_Problem to work on_
Extract each line of the records below that contains the word "these".

%%

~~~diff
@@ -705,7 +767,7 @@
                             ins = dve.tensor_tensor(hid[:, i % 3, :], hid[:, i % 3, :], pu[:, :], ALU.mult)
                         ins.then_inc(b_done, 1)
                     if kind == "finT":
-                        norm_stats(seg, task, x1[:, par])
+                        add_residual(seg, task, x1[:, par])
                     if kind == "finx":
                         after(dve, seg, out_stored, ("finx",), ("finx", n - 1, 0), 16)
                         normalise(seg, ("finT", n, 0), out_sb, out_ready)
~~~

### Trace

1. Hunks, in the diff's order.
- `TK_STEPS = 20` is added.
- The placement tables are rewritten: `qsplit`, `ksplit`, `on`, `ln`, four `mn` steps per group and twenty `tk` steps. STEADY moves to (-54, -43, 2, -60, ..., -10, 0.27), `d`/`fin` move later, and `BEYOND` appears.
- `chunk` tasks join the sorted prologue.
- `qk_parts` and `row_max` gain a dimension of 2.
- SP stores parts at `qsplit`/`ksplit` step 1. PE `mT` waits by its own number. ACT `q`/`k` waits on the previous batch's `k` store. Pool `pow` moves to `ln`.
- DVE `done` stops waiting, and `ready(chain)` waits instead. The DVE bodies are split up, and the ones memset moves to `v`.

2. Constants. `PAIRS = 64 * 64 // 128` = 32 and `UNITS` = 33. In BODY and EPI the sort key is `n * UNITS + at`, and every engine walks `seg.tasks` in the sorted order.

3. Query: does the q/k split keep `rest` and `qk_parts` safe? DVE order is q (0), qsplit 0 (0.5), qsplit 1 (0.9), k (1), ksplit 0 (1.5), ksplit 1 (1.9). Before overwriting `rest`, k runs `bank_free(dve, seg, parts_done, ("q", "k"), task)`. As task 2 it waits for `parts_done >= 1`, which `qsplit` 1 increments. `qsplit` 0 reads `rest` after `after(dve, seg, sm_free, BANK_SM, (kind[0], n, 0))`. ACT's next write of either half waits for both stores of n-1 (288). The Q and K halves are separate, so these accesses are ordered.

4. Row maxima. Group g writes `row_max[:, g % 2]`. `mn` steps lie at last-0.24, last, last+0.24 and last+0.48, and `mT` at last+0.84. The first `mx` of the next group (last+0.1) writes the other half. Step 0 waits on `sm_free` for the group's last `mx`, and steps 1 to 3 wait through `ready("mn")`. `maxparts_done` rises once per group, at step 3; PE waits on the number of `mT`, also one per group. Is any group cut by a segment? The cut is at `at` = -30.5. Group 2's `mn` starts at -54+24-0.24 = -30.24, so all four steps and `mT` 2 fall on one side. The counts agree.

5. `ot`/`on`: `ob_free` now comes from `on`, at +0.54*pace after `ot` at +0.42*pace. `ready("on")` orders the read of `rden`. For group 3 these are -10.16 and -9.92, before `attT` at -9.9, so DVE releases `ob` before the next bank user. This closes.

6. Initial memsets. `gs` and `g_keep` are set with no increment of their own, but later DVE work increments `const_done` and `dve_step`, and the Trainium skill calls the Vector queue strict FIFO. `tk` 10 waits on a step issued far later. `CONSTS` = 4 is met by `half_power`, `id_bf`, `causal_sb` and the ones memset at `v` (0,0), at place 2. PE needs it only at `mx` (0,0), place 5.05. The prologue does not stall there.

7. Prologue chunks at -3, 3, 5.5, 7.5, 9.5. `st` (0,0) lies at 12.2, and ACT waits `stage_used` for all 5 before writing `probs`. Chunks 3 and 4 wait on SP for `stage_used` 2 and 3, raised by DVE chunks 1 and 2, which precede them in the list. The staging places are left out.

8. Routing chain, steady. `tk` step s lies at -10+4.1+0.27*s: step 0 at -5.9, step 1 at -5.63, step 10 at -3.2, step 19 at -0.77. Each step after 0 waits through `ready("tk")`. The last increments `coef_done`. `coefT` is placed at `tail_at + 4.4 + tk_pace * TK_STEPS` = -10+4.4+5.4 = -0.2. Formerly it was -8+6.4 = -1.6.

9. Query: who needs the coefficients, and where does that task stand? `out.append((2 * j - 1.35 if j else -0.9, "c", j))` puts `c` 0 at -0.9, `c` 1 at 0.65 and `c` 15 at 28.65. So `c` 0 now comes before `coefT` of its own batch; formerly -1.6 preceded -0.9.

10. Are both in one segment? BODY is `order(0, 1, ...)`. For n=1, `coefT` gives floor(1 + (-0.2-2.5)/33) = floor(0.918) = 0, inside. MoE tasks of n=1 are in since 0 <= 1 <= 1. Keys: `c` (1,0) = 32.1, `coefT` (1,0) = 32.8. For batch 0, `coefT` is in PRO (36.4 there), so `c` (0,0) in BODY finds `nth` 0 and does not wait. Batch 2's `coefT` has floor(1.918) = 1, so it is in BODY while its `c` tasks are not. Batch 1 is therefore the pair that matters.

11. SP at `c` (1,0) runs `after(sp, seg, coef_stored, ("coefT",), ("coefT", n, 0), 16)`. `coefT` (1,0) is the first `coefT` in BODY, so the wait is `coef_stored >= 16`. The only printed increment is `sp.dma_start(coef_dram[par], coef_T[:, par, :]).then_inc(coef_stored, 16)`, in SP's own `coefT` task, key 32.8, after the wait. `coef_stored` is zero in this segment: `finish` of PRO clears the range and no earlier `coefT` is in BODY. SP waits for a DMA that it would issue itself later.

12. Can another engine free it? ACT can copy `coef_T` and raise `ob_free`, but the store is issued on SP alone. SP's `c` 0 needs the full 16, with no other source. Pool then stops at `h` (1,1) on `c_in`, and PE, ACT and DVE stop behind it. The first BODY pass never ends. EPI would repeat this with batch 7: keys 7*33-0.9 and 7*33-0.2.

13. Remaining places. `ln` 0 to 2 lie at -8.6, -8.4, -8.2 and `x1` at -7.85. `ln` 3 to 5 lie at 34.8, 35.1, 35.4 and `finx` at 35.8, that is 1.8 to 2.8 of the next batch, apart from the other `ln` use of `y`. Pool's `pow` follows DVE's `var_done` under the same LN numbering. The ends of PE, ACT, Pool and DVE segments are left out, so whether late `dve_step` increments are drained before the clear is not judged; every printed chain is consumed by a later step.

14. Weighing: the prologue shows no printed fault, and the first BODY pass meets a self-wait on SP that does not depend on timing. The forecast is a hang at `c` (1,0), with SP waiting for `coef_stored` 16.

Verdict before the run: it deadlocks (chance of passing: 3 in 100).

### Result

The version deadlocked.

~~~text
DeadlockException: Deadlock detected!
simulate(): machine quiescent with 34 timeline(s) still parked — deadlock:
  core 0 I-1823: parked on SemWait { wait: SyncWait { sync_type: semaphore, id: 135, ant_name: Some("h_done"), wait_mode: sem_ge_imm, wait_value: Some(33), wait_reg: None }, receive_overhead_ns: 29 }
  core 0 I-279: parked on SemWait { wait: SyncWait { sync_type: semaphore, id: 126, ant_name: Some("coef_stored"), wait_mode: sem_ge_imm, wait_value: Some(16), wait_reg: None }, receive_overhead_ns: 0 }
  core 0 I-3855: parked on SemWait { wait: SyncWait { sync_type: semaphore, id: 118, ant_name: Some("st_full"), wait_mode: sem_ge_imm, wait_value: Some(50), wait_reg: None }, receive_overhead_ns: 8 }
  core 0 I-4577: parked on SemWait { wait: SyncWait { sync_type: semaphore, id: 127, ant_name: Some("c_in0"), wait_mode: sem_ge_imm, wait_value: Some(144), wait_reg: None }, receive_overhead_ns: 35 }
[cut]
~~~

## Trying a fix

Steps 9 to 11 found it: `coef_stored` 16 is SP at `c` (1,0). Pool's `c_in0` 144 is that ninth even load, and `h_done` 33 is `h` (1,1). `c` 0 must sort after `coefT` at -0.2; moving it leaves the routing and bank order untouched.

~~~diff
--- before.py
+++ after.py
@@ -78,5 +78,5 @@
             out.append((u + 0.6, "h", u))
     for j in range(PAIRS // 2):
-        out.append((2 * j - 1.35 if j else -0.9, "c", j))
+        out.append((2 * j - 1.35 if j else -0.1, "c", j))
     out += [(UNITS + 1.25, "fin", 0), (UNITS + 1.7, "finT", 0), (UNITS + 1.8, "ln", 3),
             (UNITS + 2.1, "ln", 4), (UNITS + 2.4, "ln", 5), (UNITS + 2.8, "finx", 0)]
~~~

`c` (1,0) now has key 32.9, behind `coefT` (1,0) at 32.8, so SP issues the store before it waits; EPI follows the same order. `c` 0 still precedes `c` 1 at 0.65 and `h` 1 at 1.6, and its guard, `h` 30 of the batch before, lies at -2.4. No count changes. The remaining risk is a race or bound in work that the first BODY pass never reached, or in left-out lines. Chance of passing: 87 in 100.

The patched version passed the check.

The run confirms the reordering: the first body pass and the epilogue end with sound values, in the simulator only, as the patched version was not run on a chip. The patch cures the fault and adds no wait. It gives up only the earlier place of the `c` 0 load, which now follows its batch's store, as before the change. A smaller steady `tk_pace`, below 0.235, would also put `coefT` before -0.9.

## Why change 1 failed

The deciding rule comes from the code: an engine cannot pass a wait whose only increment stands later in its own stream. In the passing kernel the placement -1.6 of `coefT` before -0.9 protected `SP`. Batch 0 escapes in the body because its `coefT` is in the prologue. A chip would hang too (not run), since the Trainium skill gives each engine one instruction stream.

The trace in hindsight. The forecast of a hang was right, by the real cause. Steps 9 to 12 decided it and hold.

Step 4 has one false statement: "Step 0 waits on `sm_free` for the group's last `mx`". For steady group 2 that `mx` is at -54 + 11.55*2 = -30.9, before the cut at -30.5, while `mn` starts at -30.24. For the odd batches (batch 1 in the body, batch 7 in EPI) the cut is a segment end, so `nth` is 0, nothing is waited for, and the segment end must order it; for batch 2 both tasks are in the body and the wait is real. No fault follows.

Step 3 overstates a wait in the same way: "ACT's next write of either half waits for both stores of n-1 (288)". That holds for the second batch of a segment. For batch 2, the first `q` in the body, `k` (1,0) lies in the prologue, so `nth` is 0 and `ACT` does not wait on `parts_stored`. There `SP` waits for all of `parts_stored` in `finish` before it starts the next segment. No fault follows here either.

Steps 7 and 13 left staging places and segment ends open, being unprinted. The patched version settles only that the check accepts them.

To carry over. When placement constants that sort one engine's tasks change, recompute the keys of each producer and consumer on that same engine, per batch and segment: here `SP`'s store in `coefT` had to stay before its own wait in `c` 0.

%%

_Exercise solution_
3. Query: does the q/k split keep `rest` and `qk_parts` safe? DVE order is q (0), qsplit 0 (0.5), qsplit 1 (0.9), k (1), ksplit 0 (1.5), ksplit 1 (1.9). Before overwriting `rest`, k runs `bank_free(dve, seg, parts_done, ("q", "k"), task)`. As task 2 it waits for `parts_done >= 1`, which `qsplit` 1 increments. `qsplit` 0 reads `rest` after `after(dve, seg, sm_free, BANK_SM, (kind[0], n, 0))`. ACT's next write of either half waits for both stores of n-1 (288). The Q and K halves are separate, so these accesses are ordered.
5. `ot`/`on`: `ob_free` now comes from `on`, at +0.54*pace after `ot` at +0.42*pace. `ready("on")` orders the read of `rden`. For group 3 these are -10.16 and -9.92, before `attT` at -9.9, so DVE releases `ob` before the next bank user. This closes.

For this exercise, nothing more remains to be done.